The Digital Sport Summit #dss10 in Melbourne yesterday was a sold-out event, and while I saw a few less satisfied twitters I thought that it was very constructive first-time event and it had a fair deal of "how" rather than just "why". The "why" we are over, and I was impressed with how the clubs had really moved on to implementation and their lessons.
I didn't take many notes, just a few jots on my iPhone now and then. Here are the main three impressions that stand out in my mind 24 hours later:
#1 Vision: Essendon Football Club's Jonathan Simpson told how the Board of Directors nailed a vision 2 years ago for the club to commit more deeply to digital engagement with their fans, which by definition included social media. Impressively the Board said "hey we don't know how to do this but we want you (the staff) to find out" and it is a 2 year strategy. It was a "virtual connection" strategy, analogous to the successful "community connection" strategy already in place. It was 12 months ago that staff started on the social media "how to" of the journey, built their plans, presented their business case, and started implementing 6 months ago.
One of the fundamental tenets in building the engagement with fans is their "Content of Choice, Platform of Choice" decision, which was developed by the staff in their 6 month investigation period. This means that Essendon will engage with the fans where the fans are, in the fans social communities, and in with the content relevant to that community. This perhaps sounds obvious, but it is counter the thinking of most clubs who are obsessively concerned about driving traffic back to their club site.
Jonathan talked about the challenges in getting everyone else in the organisational side of the club on board, and of the conflicts and concerns about crossing organisational lines and responsibility. His answer was to get everyone together, to explain how "fan development" effected all other areas, and in particular to illustrate factually how it effected their KPIs. This helped align everyone.
All of this is a tough task, and getting all departments on board is always tough, so I give full credit to the Board for their vision as this is something we most often cry out for in making all successful projects work - the commitment of senior management, and above.#2: Power of Spontaneity: I guess that the Phoenix SUNS fan engagement story is "well known" among those who "know" as it has won many awards, and it was great to have Jeramie McPeek as the opening speaker of the Summit. Amongst all the Suns neat work there was one item which really got me thinking - the Jared Dudley story.

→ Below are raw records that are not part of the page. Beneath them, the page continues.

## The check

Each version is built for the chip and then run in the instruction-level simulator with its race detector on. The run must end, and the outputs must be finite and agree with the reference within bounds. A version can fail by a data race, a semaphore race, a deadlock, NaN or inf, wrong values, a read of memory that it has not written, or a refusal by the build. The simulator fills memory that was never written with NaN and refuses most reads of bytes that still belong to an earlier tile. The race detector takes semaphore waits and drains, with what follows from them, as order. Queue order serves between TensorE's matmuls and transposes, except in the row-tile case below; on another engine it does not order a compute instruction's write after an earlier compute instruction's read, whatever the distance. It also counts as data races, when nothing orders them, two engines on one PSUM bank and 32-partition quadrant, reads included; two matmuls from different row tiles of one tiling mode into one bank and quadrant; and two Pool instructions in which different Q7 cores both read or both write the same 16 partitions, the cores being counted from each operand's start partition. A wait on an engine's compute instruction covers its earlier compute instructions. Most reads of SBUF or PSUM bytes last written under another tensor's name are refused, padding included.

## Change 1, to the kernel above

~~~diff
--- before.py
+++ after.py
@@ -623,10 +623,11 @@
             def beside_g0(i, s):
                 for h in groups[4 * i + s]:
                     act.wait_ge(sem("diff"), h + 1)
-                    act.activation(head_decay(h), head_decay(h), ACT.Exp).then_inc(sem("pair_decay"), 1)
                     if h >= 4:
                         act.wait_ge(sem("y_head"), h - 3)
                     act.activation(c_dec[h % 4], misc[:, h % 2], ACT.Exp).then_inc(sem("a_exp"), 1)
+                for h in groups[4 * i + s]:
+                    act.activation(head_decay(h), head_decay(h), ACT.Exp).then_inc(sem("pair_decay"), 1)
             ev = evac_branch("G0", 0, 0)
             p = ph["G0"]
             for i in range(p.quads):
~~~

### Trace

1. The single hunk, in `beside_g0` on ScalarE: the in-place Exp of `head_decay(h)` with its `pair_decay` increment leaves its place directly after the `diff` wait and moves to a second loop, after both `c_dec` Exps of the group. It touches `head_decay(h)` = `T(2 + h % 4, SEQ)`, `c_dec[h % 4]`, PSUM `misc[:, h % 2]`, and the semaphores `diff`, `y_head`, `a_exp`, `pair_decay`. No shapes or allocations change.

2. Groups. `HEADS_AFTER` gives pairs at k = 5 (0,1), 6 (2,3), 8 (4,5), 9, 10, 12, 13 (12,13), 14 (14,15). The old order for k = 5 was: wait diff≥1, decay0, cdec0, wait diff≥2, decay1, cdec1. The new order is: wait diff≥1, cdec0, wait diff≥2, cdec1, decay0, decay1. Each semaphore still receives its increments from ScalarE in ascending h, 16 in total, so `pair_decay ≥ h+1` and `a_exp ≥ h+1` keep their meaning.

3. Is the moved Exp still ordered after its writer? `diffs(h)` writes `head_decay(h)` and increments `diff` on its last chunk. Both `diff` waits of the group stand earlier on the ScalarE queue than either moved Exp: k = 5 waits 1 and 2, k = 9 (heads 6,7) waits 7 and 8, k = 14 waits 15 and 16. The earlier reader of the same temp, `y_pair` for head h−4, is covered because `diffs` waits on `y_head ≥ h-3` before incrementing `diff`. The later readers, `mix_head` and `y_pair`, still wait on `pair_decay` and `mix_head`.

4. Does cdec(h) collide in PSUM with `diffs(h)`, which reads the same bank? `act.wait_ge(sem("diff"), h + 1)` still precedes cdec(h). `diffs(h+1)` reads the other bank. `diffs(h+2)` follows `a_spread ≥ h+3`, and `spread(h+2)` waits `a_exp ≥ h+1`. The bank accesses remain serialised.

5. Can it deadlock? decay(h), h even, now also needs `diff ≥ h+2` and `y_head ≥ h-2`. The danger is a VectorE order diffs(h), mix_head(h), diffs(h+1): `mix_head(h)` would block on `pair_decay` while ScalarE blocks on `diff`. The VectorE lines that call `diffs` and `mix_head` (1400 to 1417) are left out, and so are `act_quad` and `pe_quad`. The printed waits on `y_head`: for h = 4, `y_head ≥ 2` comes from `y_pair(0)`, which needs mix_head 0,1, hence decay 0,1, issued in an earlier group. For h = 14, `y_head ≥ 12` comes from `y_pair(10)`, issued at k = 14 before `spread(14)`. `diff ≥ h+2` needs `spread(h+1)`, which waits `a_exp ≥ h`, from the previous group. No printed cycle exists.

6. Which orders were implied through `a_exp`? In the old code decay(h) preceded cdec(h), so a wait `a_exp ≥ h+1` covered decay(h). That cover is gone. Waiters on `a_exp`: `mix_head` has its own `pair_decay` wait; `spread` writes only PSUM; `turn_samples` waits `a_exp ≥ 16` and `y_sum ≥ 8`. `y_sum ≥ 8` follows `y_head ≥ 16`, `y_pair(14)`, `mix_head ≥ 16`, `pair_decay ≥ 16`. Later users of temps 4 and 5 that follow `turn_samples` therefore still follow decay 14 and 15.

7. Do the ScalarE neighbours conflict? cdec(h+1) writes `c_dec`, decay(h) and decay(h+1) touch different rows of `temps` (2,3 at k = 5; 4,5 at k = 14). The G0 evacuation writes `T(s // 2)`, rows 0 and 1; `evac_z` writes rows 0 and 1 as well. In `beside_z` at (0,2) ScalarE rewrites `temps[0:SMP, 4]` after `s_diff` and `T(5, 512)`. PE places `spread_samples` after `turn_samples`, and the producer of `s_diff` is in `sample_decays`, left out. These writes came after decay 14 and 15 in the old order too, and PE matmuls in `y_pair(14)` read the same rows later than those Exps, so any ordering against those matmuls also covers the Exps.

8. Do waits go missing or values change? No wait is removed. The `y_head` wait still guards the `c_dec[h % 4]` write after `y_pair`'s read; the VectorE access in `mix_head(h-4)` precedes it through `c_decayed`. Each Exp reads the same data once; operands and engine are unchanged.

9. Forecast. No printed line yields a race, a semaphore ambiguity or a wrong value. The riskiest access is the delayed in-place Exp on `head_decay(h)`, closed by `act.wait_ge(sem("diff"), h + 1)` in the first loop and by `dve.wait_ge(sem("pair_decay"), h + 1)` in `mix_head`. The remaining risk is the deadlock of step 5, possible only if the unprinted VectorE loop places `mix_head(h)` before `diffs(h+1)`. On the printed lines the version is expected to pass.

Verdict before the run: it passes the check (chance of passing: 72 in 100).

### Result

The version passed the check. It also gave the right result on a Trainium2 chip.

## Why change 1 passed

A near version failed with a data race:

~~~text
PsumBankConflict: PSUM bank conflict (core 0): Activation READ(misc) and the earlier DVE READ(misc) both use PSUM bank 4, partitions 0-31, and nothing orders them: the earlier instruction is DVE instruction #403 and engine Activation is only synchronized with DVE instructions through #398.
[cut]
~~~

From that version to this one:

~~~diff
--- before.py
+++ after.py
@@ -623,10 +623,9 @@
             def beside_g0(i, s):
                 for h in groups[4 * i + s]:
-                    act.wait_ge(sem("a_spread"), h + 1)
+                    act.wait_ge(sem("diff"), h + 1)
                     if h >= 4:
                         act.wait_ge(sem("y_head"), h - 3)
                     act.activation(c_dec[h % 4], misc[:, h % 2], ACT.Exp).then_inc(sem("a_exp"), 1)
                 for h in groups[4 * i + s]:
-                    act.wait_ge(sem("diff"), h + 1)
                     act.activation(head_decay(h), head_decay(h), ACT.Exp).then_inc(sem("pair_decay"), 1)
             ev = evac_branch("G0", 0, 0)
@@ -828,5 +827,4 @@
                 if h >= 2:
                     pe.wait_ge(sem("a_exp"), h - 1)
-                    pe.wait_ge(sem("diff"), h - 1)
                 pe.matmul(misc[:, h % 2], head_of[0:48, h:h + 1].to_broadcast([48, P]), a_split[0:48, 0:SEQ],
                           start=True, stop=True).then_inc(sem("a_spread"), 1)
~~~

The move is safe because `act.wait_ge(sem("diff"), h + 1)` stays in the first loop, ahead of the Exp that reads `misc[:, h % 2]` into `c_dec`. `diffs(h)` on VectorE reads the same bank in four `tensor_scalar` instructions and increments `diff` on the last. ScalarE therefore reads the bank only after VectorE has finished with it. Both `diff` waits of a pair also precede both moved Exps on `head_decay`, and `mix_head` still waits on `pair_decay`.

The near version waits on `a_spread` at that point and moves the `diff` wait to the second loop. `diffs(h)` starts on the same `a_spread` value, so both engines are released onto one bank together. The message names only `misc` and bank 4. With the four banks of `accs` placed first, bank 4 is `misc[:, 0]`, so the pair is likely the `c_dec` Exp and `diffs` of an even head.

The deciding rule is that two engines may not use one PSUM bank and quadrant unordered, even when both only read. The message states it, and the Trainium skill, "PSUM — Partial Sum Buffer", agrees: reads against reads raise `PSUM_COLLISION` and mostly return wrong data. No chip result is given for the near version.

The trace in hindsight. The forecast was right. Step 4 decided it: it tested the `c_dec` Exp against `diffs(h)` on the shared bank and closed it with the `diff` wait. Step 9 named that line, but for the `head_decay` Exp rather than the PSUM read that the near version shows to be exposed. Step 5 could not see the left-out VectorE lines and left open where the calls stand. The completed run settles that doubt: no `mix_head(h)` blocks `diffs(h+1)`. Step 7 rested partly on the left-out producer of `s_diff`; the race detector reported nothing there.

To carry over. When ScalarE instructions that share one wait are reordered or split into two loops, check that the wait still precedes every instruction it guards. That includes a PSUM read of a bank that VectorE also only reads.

In the face of a varying degree of enthusiasm for "twittering" and lingering degrees of skepticism, fear and doubt, Jared Dudley suddenly took to the medium like a duck to water. His spontaneity changed the face of twittering and social media in the club, and among players, and his "natural" reporting skills and tendencies built a whole new level of fan engagement. Tweeting from the locker room, pics and videos from players homes, parties, social events, tweeting his own stats, all lit up the fan engagement and at no cost to the club. That's contagious to everyone - in the club and outside.
Contrast that to the World Cup where the powers-that-be are more concerned to block and control then to allow spontaneity.
PS we have our own "Jared Dudley story" in Collingwood AFL Footballer Harry O'Brien, who is one of the first AFL players to embrace social media and gave a fabulous account of his enthusiasm at the Summit and has an active website.
#3 Business Acumen: Nick Marven told a great story about re-inventing the faltering business of the Perth Wildcats, and from being a disbeliever in social media as part of that to an advocate. The Wildcats are now the most successful club in the Australian NBL and has experienced annual membership growth of 35% resulting in consecutive sell-out attendances for over 2 years.
Nick gave a huge insight into the difference between a business customer and a sporting club customer, and the "sales funnel", and what I also really liked was his use of social media in personnel management within the club. His presentation is on Slideshare.
So in summary I'd say Essendon's vision is still rare, in any business, Suns' embracing of spontaneity is rare, in any business still, and the Wildcats' total business integration and alignment of social media is still rare, in any business. All great examples.
I had never realised that clubs see such value, and go to such effort, to engage their fans in how the club works, all the different departments, the people, the "organisation", and how they encourage this transparency. The evolution of social media provides a wonderful platform for these efforts.
What are the best sporting club social media insights you know?
Have they started from grass roots or been Board-sponsored?
Who is your favourite social-media-engaged athlete?